A venture headed by Aliso Viejo-based CT Realty and Seal Beach-based Xebec Realty Partners has kicked off construction of one of the largest industrial developments currently on the books in the U.S. at a site they own in Texas.
The Orange County commercial real estate developers said this month that they began work on the first phase of the Southport Logistics Park, a $500 million industrial project about 12 miles south of downtown Dallas.
They bought the 530-acre site in 2013 on undisclosed terms under a venture they control and that now operates under the Port Logistics Realty name. The developers spent the past two years completing the master plan for the project and entitling the site.
Other investors in Port Logistics Realty include Diamond Realty Investments Inc., a subsidiary of Mitsubishi Corp. in Japan, as well as several wealthy investors in Orange County.
During the project’s first construction phase, Port Logistics plans to invest $22 million for infrastructure and build five industrial buildings totaling more than 3.8 million square feet.
The first two buildings will run 1.1 million square feet and 400,000 square feet, respectively, and are scheduled for completion in the first quarter of 2016, the developers said.
Cornerstone Real Estate Advisers in Santa Monica and Little Rock, Ark.-based Bank of the Ozarks are also participating in the
capital structure of the initial development phase.
The finished park will have up to nine buildings ranging in size from 400,000 square feet to 1.5 million square feet. It’s being designed for some of the world’s largest users of distribution, logistics and e-commerce facilities.
Speculative and build-to-suit buildings are planned for the site, which is next to an intermodal terminal run by railroad giant Union Pacific Corp. and close to one of the largest Federal Express hubs in the country.

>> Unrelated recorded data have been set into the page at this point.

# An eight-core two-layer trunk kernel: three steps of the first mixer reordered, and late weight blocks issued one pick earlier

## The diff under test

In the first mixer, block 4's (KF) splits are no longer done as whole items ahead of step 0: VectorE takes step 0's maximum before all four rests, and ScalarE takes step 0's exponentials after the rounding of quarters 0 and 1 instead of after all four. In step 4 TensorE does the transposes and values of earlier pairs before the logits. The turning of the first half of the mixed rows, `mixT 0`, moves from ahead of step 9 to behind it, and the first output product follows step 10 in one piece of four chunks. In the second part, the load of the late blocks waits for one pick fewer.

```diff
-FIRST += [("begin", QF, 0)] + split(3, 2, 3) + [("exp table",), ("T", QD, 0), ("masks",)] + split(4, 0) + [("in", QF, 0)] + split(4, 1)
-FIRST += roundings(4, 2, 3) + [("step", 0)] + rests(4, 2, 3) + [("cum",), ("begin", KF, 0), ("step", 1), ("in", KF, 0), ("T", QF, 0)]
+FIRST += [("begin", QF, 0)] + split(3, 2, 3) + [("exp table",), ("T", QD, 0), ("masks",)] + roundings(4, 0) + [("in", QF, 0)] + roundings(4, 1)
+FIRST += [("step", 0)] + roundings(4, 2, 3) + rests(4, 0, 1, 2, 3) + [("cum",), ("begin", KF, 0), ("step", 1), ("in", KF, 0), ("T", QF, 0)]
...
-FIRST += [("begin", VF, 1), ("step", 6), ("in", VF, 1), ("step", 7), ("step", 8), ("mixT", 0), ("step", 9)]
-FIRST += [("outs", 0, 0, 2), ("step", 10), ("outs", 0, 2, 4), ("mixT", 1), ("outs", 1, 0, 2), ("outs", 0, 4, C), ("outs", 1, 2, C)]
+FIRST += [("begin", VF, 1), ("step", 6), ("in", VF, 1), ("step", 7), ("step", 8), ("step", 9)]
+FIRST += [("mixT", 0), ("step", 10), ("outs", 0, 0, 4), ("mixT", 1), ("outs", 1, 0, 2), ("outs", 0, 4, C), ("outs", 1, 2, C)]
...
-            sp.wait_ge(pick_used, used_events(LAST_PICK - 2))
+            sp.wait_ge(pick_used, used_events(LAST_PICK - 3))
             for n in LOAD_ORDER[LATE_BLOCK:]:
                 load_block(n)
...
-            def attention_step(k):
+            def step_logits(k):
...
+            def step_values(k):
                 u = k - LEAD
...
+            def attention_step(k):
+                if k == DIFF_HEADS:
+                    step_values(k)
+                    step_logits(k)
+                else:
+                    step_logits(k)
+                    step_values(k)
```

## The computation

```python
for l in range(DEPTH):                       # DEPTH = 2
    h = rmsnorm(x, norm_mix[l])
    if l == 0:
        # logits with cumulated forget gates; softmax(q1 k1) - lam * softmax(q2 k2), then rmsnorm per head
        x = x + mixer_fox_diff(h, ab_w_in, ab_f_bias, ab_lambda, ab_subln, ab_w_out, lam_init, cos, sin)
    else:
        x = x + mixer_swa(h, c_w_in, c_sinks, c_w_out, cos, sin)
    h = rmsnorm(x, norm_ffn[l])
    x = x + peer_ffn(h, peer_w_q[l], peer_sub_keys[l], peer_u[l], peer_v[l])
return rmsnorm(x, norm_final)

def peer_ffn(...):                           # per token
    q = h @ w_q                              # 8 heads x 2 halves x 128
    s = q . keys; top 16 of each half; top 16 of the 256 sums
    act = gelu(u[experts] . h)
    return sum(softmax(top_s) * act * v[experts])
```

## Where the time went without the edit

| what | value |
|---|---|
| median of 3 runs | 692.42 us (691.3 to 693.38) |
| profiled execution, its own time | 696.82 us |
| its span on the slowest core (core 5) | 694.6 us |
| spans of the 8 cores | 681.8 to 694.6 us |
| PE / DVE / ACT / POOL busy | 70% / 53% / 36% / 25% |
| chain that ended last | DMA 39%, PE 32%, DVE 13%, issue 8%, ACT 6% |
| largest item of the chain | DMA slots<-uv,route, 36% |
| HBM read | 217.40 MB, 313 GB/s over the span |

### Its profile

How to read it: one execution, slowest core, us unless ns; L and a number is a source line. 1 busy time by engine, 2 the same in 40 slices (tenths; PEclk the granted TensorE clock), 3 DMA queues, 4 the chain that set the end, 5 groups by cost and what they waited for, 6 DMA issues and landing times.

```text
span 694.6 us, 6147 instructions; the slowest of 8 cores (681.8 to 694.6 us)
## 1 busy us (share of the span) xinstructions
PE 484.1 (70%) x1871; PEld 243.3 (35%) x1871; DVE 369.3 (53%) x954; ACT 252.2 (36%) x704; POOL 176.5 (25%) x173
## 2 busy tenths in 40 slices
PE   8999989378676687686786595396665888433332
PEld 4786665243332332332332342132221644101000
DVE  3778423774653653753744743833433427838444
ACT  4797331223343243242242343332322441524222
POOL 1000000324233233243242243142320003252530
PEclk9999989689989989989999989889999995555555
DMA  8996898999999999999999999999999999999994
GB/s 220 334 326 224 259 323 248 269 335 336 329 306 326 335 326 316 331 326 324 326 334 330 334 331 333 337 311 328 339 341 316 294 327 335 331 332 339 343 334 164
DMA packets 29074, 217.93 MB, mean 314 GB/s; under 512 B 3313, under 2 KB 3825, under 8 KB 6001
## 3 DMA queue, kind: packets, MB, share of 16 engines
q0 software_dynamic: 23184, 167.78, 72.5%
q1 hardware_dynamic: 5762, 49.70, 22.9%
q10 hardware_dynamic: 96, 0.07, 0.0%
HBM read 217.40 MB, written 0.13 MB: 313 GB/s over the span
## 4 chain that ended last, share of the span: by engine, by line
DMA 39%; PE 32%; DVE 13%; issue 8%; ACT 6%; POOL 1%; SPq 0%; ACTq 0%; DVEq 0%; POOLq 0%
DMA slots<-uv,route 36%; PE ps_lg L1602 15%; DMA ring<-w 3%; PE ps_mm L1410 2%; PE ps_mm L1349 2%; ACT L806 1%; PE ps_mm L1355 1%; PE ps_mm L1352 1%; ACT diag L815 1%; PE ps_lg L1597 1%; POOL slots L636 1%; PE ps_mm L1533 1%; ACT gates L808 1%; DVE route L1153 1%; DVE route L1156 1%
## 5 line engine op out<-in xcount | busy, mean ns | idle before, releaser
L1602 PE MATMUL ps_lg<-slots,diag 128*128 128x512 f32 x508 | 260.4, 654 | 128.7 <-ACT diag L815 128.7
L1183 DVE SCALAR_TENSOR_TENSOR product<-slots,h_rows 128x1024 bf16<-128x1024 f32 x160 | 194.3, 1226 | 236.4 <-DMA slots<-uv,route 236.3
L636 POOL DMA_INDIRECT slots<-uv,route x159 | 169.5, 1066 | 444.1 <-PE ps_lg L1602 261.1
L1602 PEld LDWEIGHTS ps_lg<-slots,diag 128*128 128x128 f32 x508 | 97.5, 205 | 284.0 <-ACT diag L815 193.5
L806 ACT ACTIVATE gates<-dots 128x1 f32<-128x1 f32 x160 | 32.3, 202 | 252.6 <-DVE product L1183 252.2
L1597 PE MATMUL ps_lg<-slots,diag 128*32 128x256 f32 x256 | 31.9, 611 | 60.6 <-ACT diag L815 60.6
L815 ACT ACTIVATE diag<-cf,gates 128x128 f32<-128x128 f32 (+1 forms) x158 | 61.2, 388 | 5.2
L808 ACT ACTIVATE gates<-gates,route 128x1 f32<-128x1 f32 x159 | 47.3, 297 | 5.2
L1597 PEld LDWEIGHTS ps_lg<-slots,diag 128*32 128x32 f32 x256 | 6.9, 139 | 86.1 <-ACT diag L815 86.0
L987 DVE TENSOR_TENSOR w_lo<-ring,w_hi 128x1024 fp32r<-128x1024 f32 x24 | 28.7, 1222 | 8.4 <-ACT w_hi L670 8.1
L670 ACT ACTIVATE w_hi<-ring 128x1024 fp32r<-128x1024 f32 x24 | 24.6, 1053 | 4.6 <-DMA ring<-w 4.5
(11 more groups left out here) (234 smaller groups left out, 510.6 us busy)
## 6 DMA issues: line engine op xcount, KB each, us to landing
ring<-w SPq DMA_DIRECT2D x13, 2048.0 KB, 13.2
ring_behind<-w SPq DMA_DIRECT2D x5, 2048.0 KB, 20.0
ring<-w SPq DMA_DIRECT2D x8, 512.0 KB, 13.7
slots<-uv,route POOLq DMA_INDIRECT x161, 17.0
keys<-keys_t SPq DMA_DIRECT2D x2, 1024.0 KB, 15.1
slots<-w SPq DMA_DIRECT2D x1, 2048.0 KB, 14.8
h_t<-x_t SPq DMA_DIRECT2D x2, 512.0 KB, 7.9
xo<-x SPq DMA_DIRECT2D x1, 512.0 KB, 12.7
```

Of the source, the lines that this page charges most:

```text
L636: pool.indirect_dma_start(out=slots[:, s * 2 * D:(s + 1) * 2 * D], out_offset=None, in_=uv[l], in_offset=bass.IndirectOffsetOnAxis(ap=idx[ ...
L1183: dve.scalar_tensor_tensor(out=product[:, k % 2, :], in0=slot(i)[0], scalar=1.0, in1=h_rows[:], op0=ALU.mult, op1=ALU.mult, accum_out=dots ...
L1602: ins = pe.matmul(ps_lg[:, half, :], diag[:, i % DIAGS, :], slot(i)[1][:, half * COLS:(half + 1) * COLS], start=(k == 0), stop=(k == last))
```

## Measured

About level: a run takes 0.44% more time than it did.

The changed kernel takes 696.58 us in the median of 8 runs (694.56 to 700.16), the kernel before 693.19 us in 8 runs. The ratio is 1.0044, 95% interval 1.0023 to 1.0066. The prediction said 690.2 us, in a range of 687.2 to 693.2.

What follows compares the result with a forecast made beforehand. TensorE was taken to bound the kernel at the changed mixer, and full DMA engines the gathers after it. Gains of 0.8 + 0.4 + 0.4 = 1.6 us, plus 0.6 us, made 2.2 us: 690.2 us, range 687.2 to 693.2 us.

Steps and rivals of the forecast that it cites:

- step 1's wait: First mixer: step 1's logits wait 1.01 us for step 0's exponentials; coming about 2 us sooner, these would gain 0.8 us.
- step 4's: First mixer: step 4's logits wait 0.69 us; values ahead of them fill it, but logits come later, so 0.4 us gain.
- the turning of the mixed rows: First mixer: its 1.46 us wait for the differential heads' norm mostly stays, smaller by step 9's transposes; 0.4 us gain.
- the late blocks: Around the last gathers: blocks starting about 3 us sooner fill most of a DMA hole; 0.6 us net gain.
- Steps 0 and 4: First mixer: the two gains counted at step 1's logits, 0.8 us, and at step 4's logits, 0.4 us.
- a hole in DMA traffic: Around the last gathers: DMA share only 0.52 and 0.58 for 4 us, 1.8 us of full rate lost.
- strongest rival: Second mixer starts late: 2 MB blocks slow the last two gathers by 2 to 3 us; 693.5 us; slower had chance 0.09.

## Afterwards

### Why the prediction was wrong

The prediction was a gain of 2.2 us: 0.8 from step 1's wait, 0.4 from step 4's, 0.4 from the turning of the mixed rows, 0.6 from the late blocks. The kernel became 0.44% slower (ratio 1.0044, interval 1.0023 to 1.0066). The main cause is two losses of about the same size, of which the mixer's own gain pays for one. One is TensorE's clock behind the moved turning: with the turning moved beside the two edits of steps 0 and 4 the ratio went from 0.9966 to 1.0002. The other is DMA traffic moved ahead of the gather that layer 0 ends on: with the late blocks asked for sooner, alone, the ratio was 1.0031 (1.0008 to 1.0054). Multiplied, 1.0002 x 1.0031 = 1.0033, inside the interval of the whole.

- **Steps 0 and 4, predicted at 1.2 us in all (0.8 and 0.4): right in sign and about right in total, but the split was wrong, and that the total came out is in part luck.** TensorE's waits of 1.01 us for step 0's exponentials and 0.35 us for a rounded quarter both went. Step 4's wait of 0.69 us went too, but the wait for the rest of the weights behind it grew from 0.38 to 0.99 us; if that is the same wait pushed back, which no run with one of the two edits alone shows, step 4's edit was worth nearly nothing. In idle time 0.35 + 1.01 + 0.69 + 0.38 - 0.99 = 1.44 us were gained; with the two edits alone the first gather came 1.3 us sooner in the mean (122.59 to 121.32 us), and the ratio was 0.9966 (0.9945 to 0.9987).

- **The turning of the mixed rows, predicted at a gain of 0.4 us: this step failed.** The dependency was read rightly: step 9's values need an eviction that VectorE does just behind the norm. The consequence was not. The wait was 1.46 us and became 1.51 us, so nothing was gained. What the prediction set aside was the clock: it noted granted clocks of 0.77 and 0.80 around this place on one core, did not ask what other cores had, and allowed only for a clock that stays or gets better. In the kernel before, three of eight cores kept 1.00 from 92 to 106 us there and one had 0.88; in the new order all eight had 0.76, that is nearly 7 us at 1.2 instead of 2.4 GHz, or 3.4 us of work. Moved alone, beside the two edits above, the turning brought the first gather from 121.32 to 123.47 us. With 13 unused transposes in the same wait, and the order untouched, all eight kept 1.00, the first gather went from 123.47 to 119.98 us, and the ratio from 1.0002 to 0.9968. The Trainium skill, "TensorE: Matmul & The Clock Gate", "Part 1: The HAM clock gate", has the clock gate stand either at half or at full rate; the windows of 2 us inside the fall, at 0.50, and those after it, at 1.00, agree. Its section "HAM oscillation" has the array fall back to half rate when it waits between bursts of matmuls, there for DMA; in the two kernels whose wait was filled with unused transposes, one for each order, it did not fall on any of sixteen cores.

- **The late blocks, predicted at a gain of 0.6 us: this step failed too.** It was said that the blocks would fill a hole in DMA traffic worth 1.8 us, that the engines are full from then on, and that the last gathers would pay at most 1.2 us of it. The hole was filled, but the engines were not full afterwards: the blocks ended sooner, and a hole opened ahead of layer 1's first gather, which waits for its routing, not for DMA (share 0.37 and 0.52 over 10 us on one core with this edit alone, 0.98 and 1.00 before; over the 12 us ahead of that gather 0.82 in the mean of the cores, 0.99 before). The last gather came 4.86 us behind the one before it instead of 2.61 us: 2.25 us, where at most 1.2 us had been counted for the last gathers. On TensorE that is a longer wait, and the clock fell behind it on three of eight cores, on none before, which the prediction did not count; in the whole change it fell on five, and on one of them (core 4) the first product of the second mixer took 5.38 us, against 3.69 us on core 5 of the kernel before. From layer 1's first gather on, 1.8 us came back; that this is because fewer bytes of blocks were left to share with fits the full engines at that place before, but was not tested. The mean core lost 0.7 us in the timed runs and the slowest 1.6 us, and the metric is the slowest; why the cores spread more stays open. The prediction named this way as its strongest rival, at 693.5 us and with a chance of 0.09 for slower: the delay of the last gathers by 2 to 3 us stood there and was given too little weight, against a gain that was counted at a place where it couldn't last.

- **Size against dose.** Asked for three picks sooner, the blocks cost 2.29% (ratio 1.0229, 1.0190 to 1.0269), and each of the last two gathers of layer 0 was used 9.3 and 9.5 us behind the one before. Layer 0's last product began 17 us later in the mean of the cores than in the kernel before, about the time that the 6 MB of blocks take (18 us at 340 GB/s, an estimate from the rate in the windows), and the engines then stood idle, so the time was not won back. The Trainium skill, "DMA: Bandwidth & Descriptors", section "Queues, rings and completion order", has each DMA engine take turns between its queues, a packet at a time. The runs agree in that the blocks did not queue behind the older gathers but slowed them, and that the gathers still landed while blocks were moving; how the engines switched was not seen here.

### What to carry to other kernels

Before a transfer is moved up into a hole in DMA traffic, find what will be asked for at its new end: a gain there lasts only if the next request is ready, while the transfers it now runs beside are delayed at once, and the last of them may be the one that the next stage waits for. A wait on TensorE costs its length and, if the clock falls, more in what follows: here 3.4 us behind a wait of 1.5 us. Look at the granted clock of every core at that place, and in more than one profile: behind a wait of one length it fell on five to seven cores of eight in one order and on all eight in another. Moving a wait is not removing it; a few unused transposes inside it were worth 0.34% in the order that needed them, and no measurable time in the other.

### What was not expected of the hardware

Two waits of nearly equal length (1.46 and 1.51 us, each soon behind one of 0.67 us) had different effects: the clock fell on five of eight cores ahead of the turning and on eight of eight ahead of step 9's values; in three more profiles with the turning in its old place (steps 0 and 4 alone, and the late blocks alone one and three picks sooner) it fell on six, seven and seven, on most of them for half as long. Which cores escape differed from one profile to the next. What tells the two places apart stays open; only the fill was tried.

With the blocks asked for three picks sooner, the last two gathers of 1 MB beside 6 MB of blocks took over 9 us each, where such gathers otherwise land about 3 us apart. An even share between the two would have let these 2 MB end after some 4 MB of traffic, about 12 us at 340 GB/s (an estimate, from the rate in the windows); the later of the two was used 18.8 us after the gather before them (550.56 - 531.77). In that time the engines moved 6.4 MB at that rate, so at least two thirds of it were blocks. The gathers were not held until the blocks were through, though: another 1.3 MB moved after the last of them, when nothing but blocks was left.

The Union Pacific and FedEx facilities “are critical pieces of global supply chain infrastructure that offer a tremendous transportation cost advantage and will draw logistics and e-commerce users to the Southport project,” said Xebec Chief Executive Randy Kendrick in a statement.
The greater Dallas-Fort Worth market had more than 16 million square feet of net absorption last year and more than 6 million square feet of absorption in the first quarter of this year, according to James “Watty” Watson, CT Realty’s chief executive.
The fast absorption pace “is projected to increase in 2015,” Watson said.
The two companies said in 2013 that the Dallas deal is an expansion of their Southern California strategy, which focuses on building and buying warehouse and distribution properties that serve the Long Beach and Los Angeles ports.
The combined ports account for more than 40% of inbound container traffic to the U.S. every year. A significant share of the traffic moves inland by rail to Dallas, typically within four or five days after leaving the West Coast, the developers said.
Land Opportunity
The city of Anaheim is looking for a commercial developer to take over ownership of a nearly 7-acre site it owns just off the Santa Ana (5) Freeway.
It recently sent a request for proposals for the property at 1710 S. Anaheim Way. The one-way street connects Katella Avenue and the Platinum Triangle to Anaheim Boulevard and the Anaheim Resort area.
The largely vacant site was once considered for a city park and recreation area, but California regulatory agencies nixed that idea several years ago due to the site’s proximity to the freeway. Now the city is looking to sell the land to a developer.
“A review of the highest and best use of the subject site has determined that the site would be best served with manufacturing, industrial, research and development or technology-type uses,” according to the RFP.
A project of up to 150,000 square feet is possible if the city zones the site for high-end industrial or R&D uses, which could take place this summer.
A minimum bid of $9.7 million is expected for the property, according to city filings.
The city’s Industrial Development Authority is available to finance up to $10 million of the project’s cost through tax-exempt financing, according to the RFP.
Developer submissions are due Aug. 6.